The vast majority of everyday compromises don't happen through sophisticated, movie-style zero-day exploits. They happen because of credential stuffing and phishing. A password manager completely eliminates password reuse. More importantly, it protects you against basic phishing because the auto-fill feature simply won't trigger on a fake, misspelled domain. Pairing that with an authenticator app or a hardware security key, essentially shuts the door on the most common, high-success attack vectors.

What’s overrated. Consumer VPNs as a "Security Cure-All"

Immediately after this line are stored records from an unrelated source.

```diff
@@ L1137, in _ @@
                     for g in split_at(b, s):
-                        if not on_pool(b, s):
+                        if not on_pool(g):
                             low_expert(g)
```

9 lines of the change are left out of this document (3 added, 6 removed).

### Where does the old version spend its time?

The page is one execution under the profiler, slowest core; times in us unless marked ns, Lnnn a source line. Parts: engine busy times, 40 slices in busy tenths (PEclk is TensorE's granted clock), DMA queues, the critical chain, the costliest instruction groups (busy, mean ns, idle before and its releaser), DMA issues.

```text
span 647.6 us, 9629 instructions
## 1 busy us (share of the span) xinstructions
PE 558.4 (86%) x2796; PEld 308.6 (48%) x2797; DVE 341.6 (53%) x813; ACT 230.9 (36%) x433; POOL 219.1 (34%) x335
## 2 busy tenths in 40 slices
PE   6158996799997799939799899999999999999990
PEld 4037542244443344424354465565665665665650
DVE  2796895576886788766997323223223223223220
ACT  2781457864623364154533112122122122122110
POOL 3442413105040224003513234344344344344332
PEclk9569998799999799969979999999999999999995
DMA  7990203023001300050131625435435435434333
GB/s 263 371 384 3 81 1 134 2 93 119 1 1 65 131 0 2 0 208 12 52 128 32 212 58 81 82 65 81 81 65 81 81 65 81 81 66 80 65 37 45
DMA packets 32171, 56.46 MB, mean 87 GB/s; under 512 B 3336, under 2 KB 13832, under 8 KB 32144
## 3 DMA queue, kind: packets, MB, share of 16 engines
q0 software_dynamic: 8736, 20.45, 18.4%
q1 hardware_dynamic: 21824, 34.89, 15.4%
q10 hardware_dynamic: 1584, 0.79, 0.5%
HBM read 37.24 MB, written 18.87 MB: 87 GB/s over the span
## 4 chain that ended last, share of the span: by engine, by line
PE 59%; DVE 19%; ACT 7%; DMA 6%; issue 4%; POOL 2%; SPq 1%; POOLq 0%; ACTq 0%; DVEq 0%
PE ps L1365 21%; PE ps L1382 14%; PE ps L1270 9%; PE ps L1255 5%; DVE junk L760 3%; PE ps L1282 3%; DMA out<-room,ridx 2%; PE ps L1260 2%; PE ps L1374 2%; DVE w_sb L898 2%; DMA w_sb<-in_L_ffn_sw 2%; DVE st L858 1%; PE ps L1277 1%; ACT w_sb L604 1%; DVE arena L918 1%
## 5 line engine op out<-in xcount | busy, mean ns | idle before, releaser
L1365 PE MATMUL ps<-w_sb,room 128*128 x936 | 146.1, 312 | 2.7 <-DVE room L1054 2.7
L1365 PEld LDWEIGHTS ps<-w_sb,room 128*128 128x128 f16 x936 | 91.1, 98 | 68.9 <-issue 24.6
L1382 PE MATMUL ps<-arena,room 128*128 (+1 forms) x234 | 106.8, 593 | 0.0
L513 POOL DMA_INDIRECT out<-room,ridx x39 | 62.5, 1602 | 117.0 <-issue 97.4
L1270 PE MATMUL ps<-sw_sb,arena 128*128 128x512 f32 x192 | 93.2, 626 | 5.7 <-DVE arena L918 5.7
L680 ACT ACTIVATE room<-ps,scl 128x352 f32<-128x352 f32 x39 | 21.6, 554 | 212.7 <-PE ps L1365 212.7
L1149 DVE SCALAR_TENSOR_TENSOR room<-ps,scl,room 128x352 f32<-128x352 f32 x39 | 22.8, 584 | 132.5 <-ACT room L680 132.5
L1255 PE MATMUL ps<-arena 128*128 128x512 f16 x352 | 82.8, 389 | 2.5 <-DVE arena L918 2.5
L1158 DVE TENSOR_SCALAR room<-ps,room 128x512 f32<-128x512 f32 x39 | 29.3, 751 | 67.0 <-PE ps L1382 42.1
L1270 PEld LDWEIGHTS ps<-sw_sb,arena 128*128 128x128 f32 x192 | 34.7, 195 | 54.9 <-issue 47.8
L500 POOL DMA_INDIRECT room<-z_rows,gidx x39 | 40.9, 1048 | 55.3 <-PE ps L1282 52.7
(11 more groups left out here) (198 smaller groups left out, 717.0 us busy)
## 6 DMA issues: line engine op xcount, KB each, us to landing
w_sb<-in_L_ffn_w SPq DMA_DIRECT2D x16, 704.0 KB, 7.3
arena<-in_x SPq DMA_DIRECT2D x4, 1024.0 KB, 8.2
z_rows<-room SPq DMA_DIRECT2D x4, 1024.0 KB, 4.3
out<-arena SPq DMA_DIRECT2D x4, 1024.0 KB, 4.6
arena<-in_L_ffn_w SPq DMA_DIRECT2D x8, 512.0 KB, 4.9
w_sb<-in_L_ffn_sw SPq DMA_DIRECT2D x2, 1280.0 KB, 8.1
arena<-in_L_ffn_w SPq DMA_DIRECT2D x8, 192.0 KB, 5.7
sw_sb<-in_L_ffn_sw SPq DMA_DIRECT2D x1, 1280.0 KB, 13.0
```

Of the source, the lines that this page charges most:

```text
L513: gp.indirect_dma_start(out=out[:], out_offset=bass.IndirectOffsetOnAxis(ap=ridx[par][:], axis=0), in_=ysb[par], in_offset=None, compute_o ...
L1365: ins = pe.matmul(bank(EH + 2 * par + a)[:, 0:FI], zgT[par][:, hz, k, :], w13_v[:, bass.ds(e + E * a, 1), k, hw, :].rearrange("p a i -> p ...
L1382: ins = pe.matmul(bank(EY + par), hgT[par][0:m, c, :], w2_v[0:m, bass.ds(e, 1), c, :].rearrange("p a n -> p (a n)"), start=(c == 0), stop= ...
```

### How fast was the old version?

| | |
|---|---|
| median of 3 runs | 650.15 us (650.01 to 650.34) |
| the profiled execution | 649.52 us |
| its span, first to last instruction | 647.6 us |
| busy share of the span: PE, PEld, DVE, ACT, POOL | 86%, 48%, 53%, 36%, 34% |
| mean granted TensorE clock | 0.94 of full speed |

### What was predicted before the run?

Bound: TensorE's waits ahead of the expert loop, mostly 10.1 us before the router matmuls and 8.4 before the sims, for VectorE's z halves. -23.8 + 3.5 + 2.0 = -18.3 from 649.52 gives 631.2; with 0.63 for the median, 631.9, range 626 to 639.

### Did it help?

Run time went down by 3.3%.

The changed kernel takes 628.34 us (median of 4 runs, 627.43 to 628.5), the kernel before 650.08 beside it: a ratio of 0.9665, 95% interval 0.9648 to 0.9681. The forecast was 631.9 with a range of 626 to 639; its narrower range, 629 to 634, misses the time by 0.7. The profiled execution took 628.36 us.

Don't get me wrong, Virtual Private Networks have valid use cases, but treating a commercial consumer VPN as a primary security shield is highly overrated and largely the result of aggressive marketing. VPN advertisements heavily rely on the fear of "hackers on public Wi-Fi stealing your bank details." The truth is, the vast majority of the modern web is heavily encrypted via HTTPS by default. Even on public Wi-Fi, an attacker cannot easily see your passwords or private data in transit. A VPN simply shifts your trust from your local Internet Service Provider (ISP) to the VPN company. It is a fantastic tool for privacy (hiding your browsing history from your ISP or circumventing geo-blocks), but it does absolutely nothing to protect you from downloading malware, clicking a phishing link, or executing a malicious script.

 

[Parkinsond]

I doubt I will enjoy surfing if I have to copy and paste every link; instead, you have to click like you're playing a fighting game on the PlayStation.

Only for suspicious links; the more knowledge you get, the more capability to suspect.
Zero-trust+knowledge > any security software promoted as the magical solution.